A la pregunta de si el escritor nace o se hace opinaba que todo dependía de un talento heredado, además de la práctica de la escritura ayudada con un saber sobre trucos y técnicas literarias. Sin esto último no había talento que valiera. O sea: al talento innato había que añadirle la formación adquirida como escritor. Esto equivalía a afirmar que el escritor nace pero también se hace. La droga, por ejemplo, no hace escritores. Una de las cosas en que más insistía era que la droga, ni el licor, dan talento.

 

Su noción sobre el estilo era que éste es inimitable si se trata de un estilo auténtico. El estilo literario es el principal personaje de un escritor. Era inocultable su admiración por Fernando González, por la frescura de su estilo, para quien el secreto del estilo literario está en la música. El estilo metafórico y preciosista de Fernando González (quien elogió la primera novela de Mejía Vallejo, La tierra éramos nosotros) era de su gusto refinado, ya que estaba fuera de lo actual y nunca con o contra lo actual. Ahí su debate con el estilo que en su concepto no debía ser emperifollado, antielegante, sin mera palabrería o demasiado florilegio para expresar algo. Le apostaba a la escritura confeccionada con sencillez pero no con simpleza, sin palabras rebuscadas, evitando la oratoria y la retórica pero perdonando esta última a sus poetas preferidos por la hondura de su pensamiento. Y, ciertamente, el mero hecho de escribir no dice mayor cosa, porque ¿qué se escribe? y, sobre todo, ¿cómo se escribe? La autenticidad sola no sirve.

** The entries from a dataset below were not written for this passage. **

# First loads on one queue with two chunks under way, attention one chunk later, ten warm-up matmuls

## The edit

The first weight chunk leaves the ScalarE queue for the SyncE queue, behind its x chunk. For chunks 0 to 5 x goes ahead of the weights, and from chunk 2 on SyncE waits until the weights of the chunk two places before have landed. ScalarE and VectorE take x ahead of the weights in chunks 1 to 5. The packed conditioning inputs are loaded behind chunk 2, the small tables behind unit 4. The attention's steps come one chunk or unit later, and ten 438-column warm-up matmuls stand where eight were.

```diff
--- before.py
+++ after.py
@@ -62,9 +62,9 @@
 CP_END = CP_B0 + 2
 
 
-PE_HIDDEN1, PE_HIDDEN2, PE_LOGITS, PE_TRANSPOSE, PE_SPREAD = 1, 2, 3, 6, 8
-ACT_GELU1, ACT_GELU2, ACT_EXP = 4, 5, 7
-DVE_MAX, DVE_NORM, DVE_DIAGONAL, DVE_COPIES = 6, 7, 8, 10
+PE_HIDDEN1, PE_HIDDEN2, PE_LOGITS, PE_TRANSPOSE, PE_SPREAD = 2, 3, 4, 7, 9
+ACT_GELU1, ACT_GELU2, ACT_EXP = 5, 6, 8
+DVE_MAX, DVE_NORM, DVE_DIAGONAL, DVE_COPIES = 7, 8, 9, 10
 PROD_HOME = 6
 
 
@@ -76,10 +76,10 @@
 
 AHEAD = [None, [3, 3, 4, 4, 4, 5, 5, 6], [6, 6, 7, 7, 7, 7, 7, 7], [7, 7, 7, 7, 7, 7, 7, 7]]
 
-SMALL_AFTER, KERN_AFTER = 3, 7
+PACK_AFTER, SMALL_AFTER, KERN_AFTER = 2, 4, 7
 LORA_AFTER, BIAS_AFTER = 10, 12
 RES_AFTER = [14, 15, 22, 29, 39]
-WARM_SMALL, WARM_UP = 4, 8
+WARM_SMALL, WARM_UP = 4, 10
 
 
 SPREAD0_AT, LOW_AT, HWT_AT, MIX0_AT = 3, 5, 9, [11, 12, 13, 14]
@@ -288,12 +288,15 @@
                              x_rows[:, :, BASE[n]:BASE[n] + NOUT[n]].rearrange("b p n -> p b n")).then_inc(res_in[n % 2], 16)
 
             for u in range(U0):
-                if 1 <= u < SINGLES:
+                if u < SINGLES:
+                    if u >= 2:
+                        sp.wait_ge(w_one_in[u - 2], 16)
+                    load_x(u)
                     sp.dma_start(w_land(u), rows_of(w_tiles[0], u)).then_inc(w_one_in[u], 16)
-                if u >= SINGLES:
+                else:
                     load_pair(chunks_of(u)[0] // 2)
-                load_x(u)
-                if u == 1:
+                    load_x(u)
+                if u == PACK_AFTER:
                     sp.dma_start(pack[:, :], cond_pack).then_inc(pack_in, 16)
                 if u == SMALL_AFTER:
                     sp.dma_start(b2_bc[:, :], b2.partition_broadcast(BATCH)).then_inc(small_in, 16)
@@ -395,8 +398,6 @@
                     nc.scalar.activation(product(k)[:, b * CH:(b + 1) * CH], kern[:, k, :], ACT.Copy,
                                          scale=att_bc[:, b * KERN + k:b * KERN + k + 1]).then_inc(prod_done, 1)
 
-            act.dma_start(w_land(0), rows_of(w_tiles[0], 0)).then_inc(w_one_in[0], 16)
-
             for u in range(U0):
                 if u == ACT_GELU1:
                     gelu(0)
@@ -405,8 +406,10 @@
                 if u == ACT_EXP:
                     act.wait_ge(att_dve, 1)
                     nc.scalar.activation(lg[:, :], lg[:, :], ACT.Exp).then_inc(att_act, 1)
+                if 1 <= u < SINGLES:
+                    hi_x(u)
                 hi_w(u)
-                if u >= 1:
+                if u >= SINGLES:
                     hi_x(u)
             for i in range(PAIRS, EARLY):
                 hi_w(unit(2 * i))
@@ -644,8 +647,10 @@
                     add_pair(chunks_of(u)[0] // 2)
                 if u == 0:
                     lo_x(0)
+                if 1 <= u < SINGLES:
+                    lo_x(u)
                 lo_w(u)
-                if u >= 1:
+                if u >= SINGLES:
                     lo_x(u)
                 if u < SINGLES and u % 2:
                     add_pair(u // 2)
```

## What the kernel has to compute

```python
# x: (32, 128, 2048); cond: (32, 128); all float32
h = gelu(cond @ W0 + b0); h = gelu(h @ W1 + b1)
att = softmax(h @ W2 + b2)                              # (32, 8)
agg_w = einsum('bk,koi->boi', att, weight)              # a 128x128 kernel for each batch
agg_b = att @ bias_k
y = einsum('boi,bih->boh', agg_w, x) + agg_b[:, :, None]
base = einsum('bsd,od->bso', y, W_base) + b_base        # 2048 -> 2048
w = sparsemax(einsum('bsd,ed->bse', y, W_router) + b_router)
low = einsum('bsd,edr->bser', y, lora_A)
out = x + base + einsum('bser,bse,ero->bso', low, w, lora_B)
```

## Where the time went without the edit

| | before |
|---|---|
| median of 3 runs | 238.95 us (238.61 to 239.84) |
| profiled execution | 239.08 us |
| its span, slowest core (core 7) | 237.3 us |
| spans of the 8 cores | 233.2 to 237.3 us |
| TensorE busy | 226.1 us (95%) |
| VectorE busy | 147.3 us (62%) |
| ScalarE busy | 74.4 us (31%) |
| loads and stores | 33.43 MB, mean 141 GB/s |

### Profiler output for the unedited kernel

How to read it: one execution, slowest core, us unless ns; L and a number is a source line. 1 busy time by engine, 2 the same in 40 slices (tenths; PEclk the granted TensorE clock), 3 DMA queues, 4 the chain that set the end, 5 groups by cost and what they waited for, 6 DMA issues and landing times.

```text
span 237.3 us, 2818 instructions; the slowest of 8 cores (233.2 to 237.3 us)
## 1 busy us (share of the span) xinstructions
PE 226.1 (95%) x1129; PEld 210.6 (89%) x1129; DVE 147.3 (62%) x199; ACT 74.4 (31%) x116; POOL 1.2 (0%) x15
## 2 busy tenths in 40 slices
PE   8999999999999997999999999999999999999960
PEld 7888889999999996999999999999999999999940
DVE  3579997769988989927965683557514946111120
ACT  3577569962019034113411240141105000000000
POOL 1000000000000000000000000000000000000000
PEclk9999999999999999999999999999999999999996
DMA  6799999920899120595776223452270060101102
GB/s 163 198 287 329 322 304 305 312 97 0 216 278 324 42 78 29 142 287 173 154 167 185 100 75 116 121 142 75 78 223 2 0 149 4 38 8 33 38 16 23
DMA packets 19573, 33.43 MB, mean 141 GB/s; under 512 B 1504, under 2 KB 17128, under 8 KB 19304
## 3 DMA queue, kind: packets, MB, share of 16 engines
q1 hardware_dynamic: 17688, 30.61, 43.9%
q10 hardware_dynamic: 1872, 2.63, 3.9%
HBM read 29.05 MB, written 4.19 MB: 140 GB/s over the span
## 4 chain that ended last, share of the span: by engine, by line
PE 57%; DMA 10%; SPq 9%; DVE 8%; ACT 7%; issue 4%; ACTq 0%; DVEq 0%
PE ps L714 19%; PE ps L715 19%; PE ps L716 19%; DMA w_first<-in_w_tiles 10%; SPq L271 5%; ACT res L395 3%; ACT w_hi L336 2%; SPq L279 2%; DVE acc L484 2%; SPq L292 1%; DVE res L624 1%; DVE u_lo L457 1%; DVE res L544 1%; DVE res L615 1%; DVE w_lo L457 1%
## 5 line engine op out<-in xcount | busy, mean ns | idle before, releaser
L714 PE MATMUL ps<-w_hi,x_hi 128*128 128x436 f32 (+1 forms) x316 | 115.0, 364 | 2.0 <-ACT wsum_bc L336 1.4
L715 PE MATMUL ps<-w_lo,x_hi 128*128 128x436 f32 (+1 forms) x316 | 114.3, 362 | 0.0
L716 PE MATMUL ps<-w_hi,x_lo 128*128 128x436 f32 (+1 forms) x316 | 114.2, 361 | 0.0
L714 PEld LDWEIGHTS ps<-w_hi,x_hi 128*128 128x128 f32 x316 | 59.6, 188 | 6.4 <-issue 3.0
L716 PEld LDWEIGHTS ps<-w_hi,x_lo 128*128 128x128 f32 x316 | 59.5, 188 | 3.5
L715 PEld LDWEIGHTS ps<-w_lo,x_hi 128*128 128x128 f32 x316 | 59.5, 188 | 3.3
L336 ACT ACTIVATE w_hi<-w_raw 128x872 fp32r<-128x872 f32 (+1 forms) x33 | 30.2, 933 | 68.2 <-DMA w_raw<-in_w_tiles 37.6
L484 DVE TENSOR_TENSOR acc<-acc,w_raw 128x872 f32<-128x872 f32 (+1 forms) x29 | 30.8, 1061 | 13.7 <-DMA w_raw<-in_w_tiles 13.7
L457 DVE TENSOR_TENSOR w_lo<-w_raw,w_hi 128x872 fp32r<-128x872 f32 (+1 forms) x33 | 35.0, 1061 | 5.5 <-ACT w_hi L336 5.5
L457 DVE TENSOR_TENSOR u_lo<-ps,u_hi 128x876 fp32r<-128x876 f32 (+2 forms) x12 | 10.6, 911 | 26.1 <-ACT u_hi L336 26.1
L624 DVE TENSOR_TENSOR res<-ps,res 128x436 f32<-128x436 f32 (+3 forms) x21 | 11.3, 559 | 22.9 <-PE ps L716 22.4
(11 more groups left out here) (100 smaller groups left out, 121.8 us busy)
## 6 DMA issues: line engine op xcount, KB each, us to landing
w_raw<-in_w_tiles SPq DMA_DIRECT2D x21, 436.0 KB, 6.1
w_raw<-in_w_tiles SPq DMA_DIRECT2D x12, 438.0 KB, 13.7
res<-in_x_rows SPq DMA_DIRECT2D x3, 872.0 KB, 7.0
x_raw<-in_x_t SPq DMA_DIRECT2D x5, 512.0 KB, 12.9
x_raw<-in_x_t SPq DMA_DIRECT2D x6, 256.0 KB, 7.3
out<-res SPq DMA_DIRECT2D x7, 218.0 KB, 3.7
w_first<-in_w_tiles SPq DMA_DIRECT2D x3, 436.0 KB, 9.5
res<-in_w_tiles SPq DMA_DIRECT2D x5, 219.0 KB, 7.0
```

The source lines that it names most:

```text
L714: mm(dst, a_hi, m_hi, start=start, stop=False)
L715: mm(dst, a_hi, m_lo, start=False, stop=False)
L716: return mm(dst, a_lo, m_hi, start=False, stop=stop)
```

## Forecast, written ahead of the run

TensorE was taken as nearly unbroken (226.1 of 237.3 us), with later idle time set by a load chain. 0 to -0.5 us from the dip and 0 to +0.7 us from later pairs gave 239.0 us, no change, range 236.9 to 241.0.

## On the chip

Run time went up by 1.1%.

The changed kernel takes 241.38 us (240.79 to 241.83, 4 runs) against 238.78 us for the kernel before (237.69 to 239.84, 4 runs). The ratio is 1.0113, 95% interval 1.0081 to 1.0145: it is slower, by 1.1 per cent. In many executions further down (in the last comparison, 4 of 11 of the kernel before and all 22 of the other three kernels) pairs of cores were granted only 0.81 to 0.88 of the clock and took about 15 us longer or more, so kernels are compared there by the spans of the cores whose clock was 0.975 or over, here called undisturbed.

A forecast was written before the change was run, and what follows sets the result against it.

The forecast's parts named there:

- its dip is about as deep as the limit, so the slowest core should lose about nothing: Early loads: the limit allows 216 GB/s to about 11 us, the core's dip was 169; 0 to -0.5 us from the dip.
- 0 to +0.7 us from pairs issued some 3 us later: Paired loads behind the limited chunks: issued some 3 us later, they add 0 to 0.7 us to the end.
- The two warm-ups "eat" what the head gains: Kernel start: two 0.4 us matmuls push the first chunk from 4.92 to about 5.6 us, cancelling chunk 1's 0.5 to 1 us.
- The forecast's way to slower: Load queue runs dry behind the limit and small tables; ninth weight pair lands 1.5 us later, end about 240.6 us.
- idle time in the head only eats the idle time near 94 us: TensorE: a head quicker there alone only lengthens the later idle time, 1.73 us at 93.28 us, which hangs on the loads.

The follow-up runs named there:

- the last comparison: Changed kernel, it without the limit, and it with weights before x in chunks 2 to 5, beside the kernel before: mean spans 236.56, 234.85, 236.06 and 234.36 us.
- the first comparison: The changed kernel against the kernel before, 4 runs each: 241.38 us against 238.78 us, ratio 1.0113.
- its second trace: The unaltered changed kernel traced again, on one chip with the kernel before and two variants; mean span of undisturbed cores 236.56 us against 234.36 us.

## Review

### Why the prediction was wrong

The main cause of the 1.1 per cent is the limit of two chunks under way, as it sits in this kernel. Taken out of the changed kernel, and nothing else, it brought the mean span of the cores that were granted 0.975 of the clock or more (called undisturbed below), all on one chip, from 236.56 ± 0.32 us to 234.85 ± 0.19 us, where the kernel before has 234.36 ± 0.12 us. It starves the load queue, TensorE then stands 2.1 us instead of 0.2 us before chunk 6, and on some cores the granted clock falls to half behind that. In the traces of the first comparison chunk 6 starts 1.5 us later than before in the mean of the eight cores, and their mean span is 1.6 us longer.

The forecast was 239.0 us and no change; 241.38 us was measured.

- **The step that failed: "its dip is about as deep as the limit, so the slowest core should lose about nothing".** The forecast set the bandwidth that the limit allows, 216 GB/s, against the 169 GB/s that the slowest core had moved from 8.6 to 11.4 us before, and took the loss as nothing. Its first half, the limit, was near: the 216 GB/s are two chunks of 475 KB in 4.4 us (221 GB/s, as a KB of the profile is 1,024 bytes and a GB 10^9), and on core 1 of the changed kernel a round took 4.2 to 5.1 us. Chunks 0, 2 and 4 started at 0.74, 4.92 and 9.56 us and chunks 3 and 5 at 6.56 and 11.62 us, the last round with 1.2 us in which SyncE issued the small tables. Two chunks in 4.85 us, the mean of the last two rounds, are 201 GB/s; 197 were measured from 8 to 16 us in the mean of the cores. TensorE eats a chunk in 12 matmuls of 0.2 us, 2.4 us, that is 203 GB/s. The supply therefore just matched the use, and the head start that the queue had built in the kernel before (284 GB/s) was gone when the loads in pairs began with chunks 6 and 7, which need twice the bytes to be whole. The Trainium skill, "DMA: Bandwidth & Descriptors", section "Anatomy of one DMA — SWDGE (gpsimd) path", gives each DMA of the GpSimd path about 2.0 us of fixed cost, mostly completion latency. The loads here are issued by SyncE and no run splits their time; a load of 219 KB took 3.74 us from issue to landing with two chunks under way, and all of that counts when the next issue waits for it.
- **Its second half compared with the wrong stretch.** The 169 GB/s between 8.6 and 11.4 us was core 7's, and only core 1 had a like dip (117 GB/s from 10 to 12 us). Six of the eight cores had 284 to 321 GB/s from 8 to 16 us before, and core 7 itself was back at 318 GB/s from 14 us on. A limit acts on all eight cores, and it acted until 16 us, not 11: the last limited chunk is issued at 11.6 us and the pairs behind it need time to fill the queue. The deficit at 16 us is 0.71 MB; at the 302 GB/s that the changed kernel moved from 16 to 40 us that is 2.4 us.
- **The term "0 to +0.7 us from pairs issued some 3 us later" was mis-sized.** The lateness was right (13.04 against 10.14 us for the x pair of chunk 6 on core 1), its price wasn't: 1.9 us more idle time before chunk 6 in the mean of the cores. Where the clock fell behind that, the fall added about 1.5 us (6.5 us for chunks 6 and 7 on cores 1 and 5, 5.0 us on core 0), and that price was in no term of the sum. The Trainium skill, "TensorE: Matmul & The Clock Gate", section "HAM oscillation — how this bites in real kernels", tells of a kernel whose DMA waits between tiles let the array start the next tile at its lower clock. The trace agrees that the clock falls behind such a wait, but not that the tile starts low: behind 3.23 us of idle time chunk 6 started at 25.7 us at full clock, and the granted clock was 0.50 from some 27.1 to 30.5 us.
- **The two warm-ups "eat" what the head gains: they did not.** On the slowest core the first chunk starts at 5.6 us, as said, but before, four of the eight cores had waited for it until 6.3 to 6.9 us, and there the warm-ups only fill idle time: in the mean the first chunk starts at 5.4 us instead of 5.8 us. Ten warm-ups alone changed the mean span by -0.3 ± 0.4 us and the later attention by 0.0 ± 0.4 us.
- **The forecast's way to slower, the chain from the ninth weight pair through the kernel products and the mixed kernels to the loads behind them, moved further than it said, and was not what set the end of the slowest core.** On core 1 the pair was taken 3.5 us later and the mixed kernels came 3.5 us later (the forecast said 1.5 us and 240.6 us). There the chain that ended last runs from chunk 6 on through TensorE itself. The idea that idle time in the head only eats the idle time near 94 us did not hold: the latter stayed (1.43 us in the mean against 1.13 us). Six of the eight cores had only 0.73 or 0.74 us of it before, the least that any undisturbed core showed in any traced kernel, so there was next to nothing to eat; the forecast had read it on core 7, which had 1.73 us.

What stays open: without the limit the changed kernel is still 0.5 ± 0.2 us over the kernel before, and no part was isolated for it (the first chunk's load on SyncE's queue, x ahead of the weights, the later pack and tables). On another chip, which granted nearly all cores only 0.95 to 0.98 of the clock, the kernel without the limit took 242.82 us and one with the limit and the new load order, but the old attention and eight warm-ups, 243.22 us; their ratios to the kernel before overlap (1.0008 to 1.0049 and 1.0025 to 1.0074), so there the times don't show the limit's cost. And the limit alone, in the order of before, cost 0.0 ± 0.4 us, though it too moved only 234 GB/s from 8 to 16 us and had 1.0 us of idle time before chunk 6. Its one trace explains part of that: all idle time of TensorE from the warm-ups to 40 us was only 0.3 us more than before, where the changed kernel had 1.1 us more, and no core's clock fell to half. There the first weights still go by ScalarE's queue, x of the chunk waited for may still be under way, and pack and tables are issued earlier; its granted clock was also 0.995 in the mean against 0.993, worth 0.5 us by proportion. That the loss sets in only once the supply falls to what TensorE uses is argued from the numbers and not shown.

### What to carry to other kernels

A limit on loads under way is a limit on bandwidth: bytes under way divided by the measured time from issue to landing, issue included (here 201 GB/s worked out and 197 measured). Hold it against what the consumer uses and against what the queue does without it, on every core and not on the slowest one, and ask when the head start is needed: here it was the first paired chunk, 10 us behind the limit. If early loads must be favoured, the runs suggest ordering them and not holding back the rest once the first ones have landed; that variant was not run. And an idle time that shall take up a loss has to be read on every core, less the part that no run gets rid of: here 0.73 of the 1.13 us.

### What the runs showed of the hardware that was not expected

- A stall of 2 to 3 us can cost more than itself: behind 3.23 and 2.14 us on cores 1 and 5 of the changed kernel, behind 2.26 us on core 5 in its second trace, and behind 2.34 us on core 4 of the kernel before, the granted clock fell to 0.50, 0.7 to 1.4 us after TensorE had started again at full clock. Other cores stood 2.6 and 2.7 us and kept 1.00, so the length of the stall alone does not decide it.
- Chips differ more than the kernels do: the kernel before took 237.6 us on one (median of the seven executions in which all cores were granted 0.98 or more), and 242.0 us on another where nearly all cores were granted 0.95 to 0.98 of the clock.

Un loco o un bobo son auténticos, pero adquieren su valor sólo con un lenguaje literario.

 

El camino universal

 

Su visión del hombre se traducía en que le toca recorrer un camino de espinas y abrojos que lo tienen herido y maltrecho, enfermo y dolorido. Esa visión trágica o dramática de la existencia se refleja en su afirmación de que «La ciencia ha fracasado en su intento de hacer feliz al hombre». Lo decía también su mirada lánguida, triste y profunda, una mirada larga que había caminado por mucho tiempo a través de rocas y montes y en la que brotaba el dolor de existir. Su mirada era, además, como un precipitado de su soledad marcada con el sello de la grandeza.

 

En su infancia la muerte lo invadió hasta marcarle la convicción de que ella vive adentro, aunque su pensamiento infantil no tuviera recursos filosóficos para definirla. De ahí que la muerte atraviese como un hilo rojo toda su obra. Basta con leer su ensayo «Breve elogio de la muerte» para saber que se empieza a morir desde que se nace; es un escrito poético y filosófico en el que empieza diciendo que desde niños hemos sido educados con un pavor desmesurado hacia la muerte, como si ella fuera extraña al individuo y no guardara ese definitivo silencio de liberación. Y continúa con una concepción en que la muerte hace parte sustancial de la vida y el epitafio latino expresa su sentencia: «Porque cada vida lleva en sí las semillas de su propia destrucción». Es decir, la muerte al igual que la vida tiene grandezas inconmensurables.

Una saga como la de Balandú no ha terminado. Cada lector seguirá escribiéndola. De modo que la desaparición de Manuel Mejía Vallejo fue sólo un alto en el camino. Su provincialismo ha legado con generosidad una obra universal.

 

Referencias:

[1] Véase Otras historias de Balandú.

[2] Hojas de papel, Bogotá, Universidad Nacional de Colombia, 1985,  p. 147. El Hotel Nutibara ha sido un lugar de tradición en Medellín.